I suppose I feel like a bit of a phony, writing about all this. Who’s to say that Chopin’s works are any more carefully constructed than any others, or that his music is in particular more fitting for Hannibal’s general aura? I don’t think I really have an answer for that. Such is the nature of analyzing music and drawing connections that after a while you start to read tea leaves, divining meaning from any details you see.

Yet there is something fundamental about Hannibal Lecter’s personality that I somehow identify with none the less. He’s got a lot going on behind the scenes, what with killing people and harvesting their organs in a meticulous manner to ensure he doesn’t get caught. He constantly has to prepare to cover his tracks, make it look easy. Musicians are in a similar position – we practice, we physically and mentally prepare to give the impression that what we do is effortless to us. Signs of strain are not applauded, as we’re told stories of Liszt who practiced with water glasses on his hands to practice keeping them still, or Bach who supposedly could stare at like a statue while improvising a fugue.

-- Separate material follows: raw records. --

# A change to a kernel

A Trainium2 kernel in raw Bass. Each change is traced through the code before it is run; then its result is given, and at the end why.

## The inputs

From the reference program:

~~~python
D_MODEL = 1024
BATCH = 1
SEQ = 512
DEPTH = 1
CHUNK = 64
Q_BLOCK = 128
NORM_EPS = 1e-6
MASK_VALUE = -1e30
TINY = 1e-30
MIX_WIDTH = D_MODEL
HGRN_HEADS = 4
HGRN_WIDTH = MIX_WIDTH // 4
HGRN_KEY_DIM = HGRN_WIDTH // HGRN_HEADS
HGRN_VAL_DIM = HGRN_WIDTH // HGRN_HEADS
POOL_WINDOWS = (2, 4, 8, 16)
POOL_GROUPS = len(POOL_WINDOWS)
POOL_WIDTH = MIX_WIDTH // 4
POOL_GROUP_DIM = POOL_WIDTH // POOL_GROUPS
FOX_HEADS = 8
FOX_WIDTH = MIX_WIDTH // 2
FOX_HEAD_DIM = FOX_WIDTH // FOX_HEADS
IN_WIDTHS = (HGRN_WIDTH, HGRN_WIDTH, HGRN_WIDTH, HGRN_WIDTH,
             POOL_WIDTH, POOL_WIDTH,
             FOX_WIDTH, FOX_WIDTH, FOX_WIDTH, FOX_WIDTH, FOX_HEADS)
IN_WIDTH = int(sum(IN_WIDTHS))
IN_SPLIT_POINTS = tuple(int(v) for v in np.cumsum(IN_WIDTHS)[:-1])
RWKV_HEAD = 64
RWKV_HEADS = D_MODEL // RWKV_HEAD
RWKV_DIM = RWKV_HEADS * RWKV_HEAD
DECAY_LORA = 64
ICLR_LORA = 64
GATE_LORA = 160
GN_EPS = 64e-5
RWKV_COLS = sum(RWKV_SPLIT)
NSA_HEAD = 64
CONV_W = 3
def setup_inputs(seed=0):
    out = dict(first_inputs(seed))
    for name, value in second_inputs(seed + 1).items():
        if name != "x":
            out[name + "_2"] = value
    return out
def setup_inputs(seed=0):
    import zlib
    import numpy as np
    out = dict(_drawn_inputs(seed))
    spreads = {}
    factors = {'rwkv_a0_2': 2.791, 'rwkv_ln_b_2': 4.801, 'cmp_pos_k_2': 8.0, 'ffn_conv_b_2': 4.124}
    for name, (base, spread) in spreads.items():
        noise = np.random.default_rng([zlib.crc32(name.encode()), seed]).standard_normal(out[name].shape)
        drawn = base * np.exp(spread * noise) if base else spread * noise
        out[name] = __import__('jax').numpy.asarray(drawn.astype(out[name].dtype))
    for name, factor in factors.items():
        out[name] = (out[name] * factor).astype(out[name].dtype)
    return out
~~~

I think that’s why all these pieces seem to illustrate the show so well (as well as countless others in episode upon episode), as they’re not just about construction, but they’re about various forms of control. One has to control the hands so independently in Forqueray that there are instructions on every beat on how to do it. The control in Mozart is such that a key center around G is never left. Chopin constructs an entire piece on two notes, constantly tottering on the edge of falling off. You have to make such careful decisions about how to perform any works like this so as not to give the game away that you’re balancing two parties in opposition: your two hands, your two key centers, your two notes, your practicing and performing mentalities. In the end, it’s hard to tell which is which by the very end. You’ve spent so long working and concealing, blending the musical experiences into one thought process that there is opposition, but no dichotomy.

Screen shot 2016-08-11 at 10.13.56

So which is it? Are you the B? Or are you the C?